Fox was still visibly distressed. But he managed to continue speaking, to say as boldly as he could what it was now required of him to say: “Lino Amalia Espos y Mina, the sentence which the law imposes upon you is that you be taken hence to the prison of Bucks County, from whence you came, and from thence to the place of execution, and that you there be hanged by the neck until you are dead. And may God have mercy upon your soul.”
“Back out! Back out at once,” a voice from within Lucretia’s house shouted at a peddler making his way up to the porch a few weeks after Lino was sentenced. The peddler was carrying copies of Du Bois’s book, The Trial of Lucretia Chapman, which had just been published. The book, some copies of which included a brief supplement on Lino’s trial, had become an instant success. Philadelphia’s bookstores were selling scores of the volume each day, and vendors were lugging it door-to-door all over Bucks County. This peddler, however, had come to the wrong door. Within moments unseen assailants—they were probably Lucretia’s children—began hissing and hooting at him, and he was forced to scamper away as quickly as the weight of his heavy sack allowed.
The effrontery of the peddler was only one of the humiliations Lucretia began to endure once Lino was sentenced. In part her difficulties arose from the very fact of that sentencing: now that Lino was facing death, people were feeling sorry for him, speaking up for him. In part her difficulties arose from the public’s gullibility. Du Bois’s book had given wide circulation to Blayney’s report that Lino had claimed to him that Lucretia, not he, had poisoned William’s soup. Since making that claim, Lino had told variations of it to journalists who sought him out.

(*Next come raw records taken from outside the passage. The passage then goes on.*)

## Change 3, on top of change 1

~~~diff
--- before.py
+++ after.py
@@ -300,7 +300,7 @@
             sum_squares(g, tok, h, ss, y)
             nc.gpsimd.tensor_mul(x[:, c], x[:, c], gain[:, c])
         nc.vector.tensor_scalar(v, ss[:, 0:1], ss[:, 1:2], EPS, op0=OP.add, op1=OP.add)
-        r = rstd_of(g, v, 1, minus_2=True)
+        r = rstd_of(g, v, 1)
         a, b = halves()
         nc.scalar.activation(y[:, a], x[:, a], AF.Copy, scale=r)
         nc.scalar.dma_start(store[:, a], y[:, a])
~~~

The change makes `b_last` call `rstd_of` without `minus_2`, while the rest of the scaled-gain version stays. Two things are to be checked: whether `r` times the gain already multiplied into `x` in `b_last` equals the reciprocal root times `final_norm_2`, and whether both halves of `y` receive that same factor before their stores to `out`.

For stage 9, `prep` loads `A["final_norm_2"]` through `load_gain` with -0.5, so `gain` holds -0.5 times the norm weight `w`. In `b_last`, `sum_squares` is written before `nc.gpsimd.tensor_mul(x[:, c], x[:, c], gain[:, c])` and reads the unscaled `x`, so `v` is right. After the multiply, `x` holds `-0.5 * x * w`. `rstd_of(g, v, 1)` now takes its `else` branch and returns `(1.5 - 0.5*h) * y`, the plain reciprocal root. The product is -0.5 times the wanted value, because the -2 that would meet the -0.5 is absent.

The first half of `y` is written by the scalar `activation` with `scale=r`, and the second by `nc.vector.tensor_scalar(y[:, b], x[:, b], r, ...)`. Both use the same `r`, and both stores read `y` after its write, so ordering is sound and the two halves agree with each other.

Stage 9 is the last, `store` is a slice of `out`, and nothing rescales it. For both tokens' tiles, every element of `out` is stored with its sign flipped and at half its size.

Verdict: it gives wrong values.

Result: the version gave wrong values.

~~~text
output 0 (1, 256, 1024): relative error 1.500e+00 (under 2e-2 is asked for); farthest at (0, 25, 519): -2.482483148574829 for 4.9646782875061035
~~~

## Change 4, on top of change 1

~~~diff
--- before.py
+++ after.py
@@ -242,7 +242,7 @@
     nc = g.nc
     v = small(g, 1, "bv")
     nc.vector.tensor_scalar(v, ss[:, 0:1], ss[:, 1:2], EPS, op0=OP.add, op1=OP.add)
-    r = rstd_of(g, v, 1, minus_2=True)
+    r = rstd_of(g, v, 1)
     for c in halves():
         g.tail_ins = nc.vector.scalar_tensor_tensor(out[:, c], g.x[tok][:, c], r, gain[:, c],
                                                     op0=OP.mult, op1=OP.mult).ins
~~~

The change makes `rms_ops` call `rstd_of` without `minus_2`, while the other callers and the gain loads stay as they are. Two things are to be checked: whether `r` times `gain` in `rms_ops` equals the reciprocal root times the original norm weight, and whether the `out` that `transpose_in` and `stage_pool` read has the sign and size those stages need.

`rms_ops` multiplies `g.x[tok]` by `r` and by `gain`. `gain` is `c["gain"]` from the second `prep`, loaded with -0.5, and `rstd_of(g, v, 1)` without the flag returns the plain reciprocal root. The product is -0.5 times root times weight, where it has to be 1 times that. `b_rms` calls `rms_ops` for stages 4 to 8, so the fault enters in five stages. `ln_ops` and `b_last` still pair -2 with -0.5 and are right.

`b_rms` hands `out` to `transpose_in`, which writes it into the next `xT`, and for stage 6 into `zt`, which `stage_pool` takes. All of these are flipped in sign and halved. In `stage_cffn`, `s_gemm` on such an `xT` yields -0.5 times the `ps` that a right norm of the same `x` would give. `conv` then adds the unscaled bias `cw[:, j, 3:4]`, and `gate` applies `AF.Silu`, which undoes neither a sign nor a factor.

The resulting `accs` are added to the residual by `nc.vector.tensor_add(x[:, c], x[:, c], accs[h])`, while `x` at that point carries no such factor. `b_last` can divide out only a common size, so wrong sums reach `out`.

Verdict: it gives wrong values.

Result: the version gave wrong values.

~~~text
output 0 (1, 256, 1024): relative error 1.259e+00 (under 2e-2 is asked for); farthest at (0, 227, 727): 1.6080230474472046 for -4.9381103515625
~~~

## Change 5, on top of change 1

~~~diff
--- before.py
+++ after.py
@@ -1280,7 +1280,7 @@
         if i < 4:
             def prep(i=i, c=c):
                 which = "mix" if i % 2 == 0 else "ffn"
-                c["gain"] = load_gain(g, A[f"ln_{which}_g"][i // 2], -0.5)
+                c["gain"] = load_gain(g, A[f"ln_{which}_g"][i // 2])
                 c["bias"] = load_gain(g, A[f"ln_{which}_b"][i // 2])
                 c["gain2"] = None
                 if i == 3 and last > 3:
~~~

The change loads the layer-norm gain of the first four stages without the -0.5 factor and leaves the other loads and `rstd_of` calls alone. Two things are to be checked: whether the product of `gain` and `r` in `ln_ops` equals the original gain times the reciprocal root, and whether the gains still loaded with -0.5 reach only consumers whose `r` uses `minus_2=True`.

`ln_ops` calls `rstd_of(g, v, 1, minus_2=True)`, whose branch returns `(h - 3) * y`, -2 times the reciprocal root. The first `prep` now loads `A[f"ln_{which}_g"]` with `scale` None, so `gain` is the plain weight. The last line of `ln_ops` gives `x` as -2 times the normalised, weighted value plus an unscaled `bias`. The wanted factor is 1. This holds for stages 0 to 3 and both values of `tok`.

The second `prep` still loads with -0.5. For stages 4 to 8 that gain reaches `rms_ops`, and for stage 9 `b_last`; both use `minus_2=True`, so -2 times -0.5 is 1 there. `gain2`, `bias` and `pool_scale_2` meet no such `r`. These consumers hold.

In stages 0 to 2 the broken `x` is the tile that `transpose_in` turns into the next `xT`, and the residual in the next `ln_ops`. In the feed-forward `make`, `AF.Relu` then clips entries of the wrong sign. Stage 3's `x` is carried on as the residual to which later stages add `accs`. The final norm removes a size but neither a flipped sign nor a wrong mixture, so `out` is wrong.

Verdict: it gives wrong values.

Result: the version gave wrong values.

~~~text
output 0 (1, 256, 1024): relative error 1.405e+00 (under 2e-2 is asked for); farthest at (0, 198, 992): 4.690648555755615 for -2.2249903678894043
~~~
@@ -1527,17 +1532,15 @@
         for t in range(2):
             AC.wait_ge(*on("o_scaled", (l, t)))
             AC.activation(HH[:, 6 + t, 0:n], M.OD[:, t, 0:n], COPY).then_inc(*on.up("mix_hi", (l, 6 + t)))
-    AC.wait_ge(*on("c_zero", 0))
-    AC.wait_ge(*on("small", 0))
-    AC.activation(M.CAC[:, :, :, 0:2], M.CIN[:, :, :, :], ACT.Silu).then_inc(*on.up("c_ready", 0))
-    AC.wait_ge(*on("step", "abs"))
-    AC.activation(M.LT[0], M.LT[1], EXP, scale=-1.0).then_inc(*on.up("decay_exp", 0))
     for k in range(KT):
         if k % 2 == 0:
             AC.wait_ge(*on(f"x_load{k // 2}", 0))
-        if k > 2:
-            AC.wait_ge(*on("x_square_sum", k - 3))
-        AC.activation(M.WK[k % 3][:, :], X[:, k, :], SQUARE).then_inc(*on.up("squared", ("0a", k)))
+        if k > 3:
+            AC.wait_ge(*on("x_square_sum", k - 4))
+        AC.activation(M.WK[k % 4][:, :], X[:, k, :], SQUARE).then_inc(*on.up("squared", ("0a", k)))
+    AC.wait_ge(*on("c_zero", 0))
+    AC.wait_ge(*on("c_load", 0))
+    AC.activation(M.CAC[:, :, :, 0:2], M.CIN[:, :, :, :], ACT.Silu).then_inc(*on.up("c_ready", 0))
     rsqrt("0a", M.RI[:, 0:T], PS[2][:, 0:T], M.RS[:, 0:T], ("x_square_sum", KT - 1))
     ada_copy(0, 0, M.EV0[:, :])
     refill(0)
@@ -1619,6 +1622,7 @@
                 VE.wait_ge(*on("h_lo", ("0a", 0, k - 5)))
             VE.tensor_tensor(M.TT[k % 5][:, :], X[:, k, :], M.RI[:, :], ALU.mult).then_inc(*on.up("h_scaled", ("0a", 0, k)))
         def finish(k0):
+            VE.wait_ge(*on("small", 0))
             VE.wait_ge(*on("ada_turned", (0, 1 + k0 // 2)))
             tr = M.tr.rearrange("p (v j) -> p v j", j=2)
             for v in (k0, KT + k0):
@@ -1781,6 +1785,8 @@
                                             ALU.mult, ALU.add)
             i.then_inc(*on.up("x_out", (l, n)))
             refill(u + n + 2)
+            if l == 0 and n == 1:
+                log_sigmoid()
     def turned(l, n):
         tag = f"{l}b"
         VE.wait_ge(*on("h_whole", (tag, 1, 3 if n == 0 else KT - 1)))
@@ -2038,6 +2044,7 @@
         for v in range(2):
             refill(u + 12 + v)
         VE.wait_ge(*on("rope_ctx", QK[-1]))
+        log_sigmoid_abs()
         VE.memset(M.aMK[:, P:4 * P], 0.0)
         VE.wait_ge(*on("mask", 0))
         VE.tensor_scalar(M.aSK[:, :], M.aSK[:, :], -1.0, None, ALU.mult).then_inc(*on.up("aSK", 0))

The journalists hadn’t printed his stories; they’d been under judges’ orders not to write about the case until it was resolved. Now, however, they’d begun publishing information they’d gotten from Lino, including one story in which he had Lucretia poisoning not William’s soup but his dinner wine. She did it, he asserted, by first humiliating her husband, directing him to touch her lover’s curly head and feel how soft his hair was, and only then, when William’s attention was diverted by this small bit of wifely cruelty, delivering the coup de grâce and slipping arsenic into his glass.